* _Requirement_
Transcribe each entry so that nothing differs from the original.

* _Data extracted from a collection_

- - -

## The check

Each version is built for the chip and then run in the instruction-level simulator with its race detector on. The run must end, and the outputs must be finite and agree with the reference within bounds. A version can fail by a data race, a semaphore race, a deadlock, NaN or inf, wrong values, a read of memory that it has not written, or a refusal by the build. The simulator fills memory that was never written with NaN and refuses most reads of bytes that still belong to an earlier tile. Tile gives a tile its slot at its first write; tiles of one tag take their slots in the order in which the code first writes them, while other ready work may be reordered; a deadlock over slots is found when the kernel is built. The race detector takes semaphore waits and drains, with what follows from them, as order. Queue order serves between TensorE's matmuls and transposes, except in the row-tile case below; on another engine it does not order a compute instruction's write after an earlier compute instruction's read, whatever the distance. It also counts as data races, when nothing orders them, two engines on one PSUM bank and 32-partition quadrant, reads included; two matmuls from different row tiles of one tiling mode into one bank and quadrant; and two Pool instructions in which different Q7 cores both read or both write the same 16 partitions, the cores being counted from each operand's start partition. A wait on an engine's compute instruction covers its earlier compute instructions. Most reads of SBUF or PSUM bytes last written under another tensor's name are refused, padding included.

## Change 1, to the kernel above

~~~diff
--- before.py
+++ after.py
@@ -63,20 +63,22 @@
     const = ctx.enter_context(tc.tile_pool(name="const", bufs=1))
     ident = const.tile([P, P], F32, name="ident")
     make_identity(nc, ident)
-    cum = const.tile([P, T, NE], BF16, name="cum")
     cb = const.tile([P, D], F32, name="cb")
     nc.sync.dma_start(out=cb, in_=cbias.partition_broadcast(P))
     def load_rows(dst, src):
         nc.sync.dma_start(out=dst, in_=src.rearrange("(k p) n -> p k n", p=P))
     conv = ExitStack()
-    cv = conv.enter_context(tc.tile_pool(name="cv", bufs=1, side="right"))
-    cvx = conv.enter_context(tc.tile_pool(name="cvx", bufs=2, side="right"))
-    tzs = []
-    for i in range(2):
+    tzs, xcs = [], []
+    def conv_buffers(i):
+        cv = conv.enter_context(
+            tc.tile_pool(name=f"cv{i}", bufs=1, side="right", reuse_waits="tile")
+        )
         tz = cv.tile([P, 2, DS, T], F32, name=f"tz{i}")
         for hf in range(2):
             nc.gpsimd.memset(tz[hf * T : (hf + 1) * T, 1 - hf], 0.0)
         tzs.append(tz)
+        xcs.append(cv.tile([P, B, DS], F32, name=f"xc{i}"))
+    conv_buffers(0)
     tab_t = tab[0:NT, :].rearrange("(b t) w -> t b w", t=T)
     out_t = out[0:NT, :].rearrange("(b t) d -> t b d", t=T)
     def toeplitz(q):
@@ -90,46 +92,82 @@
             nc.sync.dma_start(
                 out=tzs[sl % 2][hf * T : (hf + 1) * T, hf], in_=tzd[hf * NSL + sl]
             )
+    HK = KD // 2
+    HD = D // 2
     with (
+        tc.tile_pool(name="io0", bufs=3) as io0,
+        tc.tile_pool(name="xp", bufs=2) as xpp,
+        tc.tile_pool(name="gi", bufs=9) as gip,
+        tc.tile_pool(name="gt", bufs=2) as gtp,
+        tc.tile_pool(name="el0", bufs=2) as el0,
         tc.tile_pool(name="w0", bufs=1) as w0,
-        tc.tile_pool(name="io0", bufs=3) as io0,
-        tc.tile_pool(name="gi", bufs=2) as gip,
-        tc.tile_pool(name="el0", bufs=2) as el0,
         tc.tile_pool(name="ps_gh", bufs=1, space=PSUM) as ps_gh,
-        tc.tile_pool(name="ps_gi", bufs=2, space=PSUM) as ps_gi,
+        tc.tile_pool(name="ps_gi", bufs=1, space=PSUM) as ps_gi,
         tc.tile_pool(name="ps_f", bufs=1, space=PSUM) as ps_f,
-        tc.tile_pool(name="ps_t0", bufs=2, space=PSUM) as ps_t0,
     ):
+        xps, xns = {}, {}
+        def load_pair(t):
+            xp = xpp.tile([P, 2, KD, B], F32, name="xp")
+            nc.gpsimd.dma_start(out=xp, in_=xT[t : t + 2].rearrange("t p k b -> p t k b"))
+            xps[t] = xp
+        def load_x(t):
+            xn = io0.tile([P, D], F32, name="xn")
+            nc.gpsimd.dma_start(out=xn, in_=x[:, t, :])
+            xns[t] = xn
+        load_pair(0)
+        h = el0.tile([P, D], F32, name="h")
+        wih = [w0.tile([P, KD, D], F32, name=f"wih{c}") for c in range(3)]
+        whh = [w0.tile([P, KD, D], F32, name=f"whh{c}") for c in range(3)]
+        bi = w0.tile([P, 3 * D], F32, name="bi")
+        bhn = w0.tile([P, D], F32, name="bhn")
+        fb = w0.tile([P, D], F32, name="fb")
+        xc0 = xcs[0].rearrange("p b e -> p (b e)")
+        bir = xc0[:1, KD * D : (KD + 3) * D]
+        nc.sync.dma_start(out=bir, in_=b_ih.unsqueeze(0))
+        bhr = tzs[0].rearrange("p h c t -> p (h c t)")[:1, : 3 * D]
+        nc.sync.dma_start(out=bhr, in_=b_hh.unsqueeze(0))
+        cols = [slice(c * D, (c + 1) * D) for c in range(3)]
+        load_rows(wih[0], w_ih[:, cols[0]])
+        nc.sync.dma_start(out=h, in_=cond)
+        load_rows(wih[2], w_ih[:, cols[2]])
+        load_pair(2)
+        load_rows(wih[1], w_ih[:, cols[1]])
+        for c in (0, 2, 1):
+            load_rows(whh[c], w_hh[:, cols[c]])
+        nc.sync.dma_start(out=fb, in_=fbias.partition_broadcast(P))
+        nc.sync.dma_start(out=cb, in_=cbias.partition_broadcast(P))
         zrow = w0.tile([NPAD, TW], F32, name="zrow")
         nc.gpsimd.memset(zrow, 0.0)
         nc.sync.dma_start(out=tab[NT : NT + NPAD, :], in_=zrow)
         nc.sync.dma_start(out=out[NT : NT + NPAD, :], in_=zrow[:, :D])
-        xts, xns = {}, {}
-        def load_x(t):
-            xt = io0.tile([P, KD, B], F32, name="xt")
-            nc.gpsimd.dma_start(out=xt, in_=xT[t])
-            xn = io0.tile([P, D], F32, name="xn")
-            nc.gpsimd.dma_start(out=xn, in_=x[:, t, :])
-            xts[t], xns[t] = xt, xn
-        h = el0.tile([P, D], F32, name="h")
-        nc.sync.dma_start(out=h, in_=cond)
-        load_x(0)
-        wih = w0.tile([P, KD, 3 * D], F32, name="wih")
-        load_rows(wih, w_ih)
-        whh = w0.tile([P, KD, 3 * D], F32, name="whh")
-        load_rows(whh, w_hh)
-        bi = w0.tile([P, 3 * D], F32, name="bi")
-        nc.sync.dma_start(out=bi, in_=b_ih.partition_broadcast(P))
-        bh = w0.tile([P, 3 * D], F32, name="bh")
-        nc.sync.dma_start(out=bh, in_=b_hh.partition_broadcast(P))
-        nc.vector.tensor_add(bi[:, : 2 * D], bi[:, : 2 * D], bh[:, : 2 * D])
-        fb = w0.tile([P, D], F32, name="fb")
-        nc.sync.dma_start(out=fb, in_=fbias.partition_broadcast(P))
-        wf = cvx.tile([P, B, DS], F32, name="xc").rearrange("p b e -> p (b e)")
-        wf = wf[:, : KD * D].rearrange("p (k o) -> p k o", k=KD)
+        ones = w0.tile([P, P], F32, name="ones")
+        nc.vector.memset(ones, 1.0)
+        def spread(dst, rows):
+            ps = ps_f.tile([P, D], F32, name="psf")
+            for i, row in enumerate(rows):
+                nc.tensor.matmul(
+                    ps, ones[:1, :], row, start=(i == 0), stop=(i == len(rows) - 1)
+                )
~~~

- - -

* _Response to this task_
## The check

Each version is built for the chip and then run in the instruction-level simulator with its race detector on. The run must end, and the outputs must be finite and agree with the reference within bounds. A version can fail by a data race, a semaphore race, a deadlock, NaN or inf, wrong values, a read of memory that it has not written, or a refusal by the build. The simulator fills memory that was never written with NaN and refuses most reads of bytes that still belong to an earlier tile. Tile gives a tile its slot at its first write; tiles of one tag take their slots in the order in which the code first writes them, while other ready work may be reordered; a deadlock over slots is found when the kernel is built. The race detector takes semaphore waits and drains, with what follows from them, as order. Queue order serves between TensorE's matmuls and transposes, except in the row-tile case below; on another engine it does not order a compute instruction's write after an earlier compute instruction's read, whatever the distance. It also counts as data races, when nothing orders them, two engines on one PSUM bank and 32-partition quadrant, reads included; two matmuls from different row tiles of one tiling mode into one bank and quadrant; and two Pool instructions in which different Q7 cores both read or both write the same 16 partitions, the cores being counted from each operand's start partition. A wait on an engine's compute instruction covers its earlier compute instructions. Most reads of SBUF or PSUM bytes last written under another tensor's name are refused, padding included.

## Change 1, to the kernel above

~~~diff
--- before.py
+++ after.py
@@ -63,20 +63,22 @@
     const = ctx.enter_context(tc.tile_pool(name="const", bufs=1))
     ident = const.tile([P, P], F32, name="ident")
     make_identity(nc, ident)
-    cum = const.tile([P, T, NE], BF16, name="cum")
     cb = const.tile([P, D], F32, name="cb")
     nc.sync.dma_start(out=cb, in_=cbias.partition_broadcast(P))
     def load_rows(dst, src):
         nc.sync.dma_start(out=dst, in_=src.rearrange("(k p) n -> p k n", p=P))
     conv = ExitStack()
-    cv = conv.enter_context(tc.tile_pool(name="cv", bufs=1, side="right"))
-    cvx = conv.enter_context(tc.tile_pool(name="cvx", bufs=2, side="right"))
-    tzs = []
-    for i in range(2):
+    tzs, xcs = [], []
+    def conv_buffers(i):
+        cv = conv.enter_context(
+            tc.tile_pool(name=f"cv{i}", bufs=1, side="right", reuse_waits="tile")
+        )
         tz = cv.tile([P, 2, DS, T], F32, name=f"tz{i}")
         for hf in range(2):
             nc.gpsimd.memset(tz[hf * T : (hf + 1) * T, 1 - hf], 0.0)
         tzs.append(tz)
+        xcs.append(cv.tile([P, B, DS], F32, name=f"xc{i}"))
+    conv_buffers(0)
     tab_t = tab[0:NT, :].rearrange("(b t) w -> t b w", t=T)
     out_t = out[0:NT, :].rearrange("(b t) d -> t b d", t=T)
     def toeplitz(q):
@@ -90,46 +92,82 @@
             nc.sync.dma_start(
                 out=tzs[sl % 2][hf * T : (hf + 1) * T, hf], in_=tzd[hf * NSL + sl]
             )
+    HK = KD // 2
+    HD = D // 2
     with (
+        tc.tile_pool(name="io0", bufs=3) as io0,
+        tc.tile_pool(name="xp", bufs=2) as xpp,
+        tc.tile_pool(name="gi", bufs=9) as gip,
+        tc.tile_pool(name="gt", bufs=2) as gtp,
+        tc.tile_pool(name="el0", bufs=2) as el0,
         tc.tile_pool(name="w0", bufs=1) as w0,
-        tc.tile_pool(name="io0", bufs=3) as io0,
-        tc.tile_pool(name="gi", bufs=2) as gip,
-        tc.tile_pool(name="el0", bufs=2) as el0,
         tc.tile_pool(name="ps_gh", bufs=1, space=PSUM) as ps_gh,
-        tc.tile_pool(name="ps_gi", bufs=2, space=PSUM) as ps_gi,
+        tc.tile_pool(name="ps_gi", bufs=1, space=PSUM) as ps_gi,
         tc.tile_pool(name="ps_f", bufs=1, space=PSUM) as ps_f,
-        tc.tile_pool(name="ps_t0", bufs=2, space=PSUM) as ps_t0,
     ):
+        xps, xns = {}, {}
+        def load_pair(t):
+            xp = xpp.tile([P, 2, KD, B], F32, name="xp")
+            nc.gpsimd.dma_start(out=xp, in_=xT[t : t + 2].rearrange("t p k b -> p t k b"))
+            xps[t] = xp
+        def load_x(t):
+            xn = io0.tile([P, D], F32, name="xn")
+            nc.gpsimd.dma_start(out=xn, in_=x[:, t, :])
+            xns[t] = xn
+        load_pair(0)
+        h = el0.tile([P, D], F32, name="h")
+        wih = [w0.tile([P, KD, D], F32, name=f"wih{c}") for c in range(3)]
+        whh = [w0.tile([P, KD, D], F32, name=f"whh{c}") for c in range(3)]
+        bi = w0.tile([P, 3 * D], F32, name="bi")
+        bhn = w0.tile([P, D], F32, name="bhn")
+        fb = w0.tile([P, D], F32, name="fb")
+        xc0 = xcs[0].rearrange("p b e -> p (b e)")
+        bir = xc0[:1, KD * D : (KD + 3) * D]
+        nc.sync.dma_start(out=bir, in_=b_ih.unsqueeze(0))
+        bhr = tzs[0].rearrange("p h c t -> p (h c t)")[:1, : 3 * D]
+        nc.sync.dma_start(out=bhr, in_=b_hh.unsqueeze(0))
+        cols = [slice(c * D, (c + 1) * D) for c in range(3)]
+        load_rows(wih[0], w_ih[:, cols[0]])
+        nc.sync.dma_start(out=h, in_=cond)
+        load_rows(wih[2], w_ih[:, cols[2]])
+        load_pair(2)
+        load_rows(wih[1], w_ih[:, cols[1]])
+        for c in (0, 2, 1):
+            load_rows(whh[c], w_hh[:, cols[c]])
+        nc.sync.dma_start(out=fb, in_=fbias.partition_broadcast(P))
+        nc.sync.dma_start(out=cb, in_=cbias.partition_broadcast(P))
         zrow = w0.tile([NPAD, TW], F32, name="zrow")
         nc.gpsimd.memset(zrow, 0.0)
         nc.sync.dma_start(out=tab[NT : NT + NPAD, :], in_=zrow)
         nc.sync.dma_start(out=out[NT : NT + NPAD, :], in_=zrow[:, :D])
-        xts, xns = {}, {}
-        def load_x(t):
-            xt = io0.tile([P, KD, B], F32, name="xt")
-            nc.gpsimd.dma_start(out=xt, in_=xT[t])
-            xn = io0.tile([P, D], F32, name="xn")
-            nc.gpsimd.dma_start(out=xn, in_=x[:, t, :])
-            xts[t], xns[t] = xt, xn
-        h = el0.tile([P, D], F32, name="h")
-        nc.sync.dma_start(out=h, in_=cond)
-        load_x(0)
-        wih = w0.tile([P, KD, 3 * D], F32, name="wih")
-        load_rows(wih, w_ih)
-        whh = w0.tile([P, KD, 3 * D], F32, name="whh")
-        load_rows(whh, w_hh)
-        bi = w0.tile([P, 3 * D], F32, name="bi")
-        nc.sync.dma_start(out=bi, in_=b_ih.partition_broadcast(P))
-        bh = w0.tile([P, 3 * D], F32, name="bh")
-        nc.sync.dma_start(out=bh, in_=b_hh.partition_broadcast(P))
-        nc.vector.tensor_add(bi[:, : 2 * D], bi[:, : 2 * D], bh[:, : 2 * D])
-        fb = w0.tile([P, D], F32, name="fb")
-        nc.sync.dma_start(out=fb, in_=fbias.partition_broadcast(P))
-        wf = cvx.tile([P, B, DS], F32, name="xc").rearrange("p b e -> p (b e)")
-        wf = wf[:, : KD * D].rearrange("p (k o) -> p k o", k=KD)
+        ones = w0.tile([P, P], F32, name="ones")
+        nc.vector.memset(ones, 1.0)
+        def spread(dst, rows):
+            ps = ps_f.tile([P, D], F32, name="psf")
+            for i, row in enumerate(rows):
+                nc.tensor.matmul(
+                    ps, ones[:1, :], row, start=(i == 0), stop=(i == len(rows) - 1)
+                )
~~~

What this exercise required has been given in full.